Inverse Kinematics Plane Angle

I created a pretty basic inverse kinematic system that follows some fairly simple logic:

  1. Solve the triangle created by the line connecting the shoulder to the target position, the upper arm, and the lower arm + hand
  2. Choose the plane in which the solved triangle will be placed
  3. Determine the locations of the 3 corners of the triangle using this plane
  4. CFrame the arm parts, which are anchored and not welded to anything, end to end based on these positions.

Code for steps 1-3:

P1 = ShoulderPos
--Solve for in-plane angle using cosine rule
local CosTheta = (TargetDist^2 + L1^2 - (L2+L3)^2)/(2*TargetDist*L1)
local Theta = math.acos(CosTheta)

local BendDistance = L1 * math.sin(Theta)
local StraightDistance = L1 * CosTheta

BendDir = TargetDir:Cross(,1,0))

if Side == "Left" then
	Normal = BendDir:Cross(TargetDir)
	Normal = TargetDir:Cross(BendDir)

--Find the points
P2 = P1 + StraightDistance*TargetDir + BendDistance * BendDir
--Find P3
local Dir = (TargetPos - P2).Unit
P3 = P2 + Dir * L2

The problem arises in step 2, choosing the plane. Currently the code is set to takes the cross product of the direction vector from shoulder to target and the global vertical, and use the resultant vector as direction the elbow joint displaces in, which along with the direction vector to the target, defines the plane.

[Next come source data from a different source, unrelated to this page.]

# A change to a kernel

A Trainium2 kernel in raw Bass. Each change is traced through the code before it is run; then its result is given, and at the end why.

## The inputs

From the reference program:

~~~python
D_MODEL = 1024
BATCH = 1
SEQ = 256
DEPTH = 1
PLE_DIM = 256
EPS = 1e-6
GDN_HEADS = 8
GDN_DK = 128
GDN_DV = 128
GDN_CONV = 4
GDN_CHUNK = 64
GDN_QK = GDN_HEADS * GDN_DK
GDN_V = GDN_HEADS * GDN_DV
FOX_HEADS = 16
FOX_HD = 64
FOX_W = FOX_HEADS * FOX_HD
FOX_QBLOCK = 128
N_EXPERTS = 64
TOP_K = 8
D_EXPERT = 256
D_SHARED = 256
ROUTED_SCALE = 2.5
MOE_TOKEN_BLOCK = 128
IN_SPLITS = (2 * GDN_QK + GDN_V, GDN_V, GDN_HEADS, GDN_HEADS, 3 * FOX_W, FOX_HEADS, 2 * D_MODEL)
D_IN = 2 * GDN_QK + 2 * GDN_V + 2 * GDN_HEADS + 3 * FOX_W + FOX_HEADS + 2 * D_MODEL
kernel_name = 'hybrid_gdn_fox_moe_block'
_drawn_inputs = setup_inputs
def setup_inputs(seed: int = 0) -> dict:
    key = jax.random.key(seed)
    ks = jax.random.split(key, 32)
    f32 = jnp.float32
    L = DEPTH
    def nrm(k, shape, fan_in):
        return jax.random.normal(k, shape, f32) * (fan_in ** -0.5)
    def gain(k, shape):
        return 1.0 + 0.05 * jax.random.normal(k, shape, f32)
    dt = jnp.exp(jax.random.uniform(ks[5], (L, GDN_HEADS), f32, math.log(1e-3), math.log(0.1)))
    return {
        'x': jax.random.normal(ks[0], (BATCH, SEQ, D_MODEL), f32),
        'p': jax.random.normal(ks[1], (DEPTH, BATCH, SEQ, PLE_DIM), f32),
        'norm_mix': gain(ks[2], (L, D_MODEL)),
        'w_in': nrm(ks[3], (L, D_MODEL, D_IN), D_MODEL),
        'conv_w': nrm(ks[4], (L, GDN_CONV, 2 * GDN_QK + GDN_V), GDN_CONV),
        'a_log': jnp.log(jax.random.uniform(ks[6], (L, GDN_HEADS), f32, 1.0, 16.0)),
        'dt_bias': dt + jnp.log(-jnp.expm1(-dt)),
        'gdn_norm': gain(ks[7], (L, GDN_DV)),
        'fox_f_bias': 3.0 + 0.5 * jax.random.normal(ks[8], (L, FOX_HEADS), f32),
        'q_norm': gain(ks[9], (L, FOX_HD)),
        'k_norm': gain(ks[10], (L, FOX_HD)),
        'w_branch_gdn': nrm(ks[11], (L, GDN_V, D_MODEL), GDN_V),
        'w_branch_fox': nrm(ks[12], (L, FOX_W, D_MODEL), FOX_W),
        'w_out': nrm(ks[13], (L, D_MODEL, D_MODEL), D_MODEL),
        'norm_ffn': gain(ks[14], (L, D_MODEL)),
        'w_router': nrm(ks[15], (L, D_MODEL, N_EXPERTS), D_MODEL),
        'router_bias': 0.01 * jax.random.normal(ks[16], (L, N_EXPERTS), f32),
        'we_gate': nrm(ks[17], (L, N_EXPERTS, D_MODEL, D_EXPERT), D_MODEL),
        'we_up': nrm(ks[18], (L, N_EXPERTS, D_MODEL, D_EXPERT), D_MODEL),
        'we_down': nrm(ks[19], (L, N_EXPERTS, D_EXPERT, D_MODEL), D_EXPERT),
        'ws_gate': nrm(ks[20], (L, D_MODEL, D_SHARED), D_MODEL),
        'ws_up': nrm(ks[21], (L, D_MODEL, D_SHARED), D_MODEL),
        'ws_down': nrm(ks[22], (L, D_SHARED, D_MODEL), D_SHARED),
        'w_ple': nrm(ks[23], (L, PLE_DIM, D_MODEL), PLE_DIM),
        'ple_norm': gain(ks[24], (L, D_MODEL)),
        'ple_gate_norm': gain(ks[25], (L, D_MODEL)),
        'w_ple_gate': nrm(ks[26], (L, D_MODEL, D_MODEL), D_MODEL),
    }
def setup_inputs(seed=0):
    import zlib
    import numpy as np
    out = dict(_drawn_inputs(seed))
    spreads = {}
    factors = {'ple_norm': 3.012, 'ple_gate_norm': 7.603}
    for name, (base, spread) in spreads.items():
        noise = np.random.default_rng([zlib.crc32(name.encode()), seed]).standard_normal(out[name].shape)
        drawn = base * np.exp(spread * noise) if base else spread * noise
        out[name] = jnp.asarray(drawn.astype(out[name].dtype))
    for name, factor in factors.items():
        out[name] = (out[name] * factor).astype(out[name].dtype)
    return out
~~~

As the vector from the cross product always lies in the horizontal plane, I thought the arms would remain level and I could apply an extra rotation as needed. Instead I get this:

The plane rotates in weird ways when the target position moves up and down. I’ve tried various different methods of defining the plane to little success, has anyone got any advice?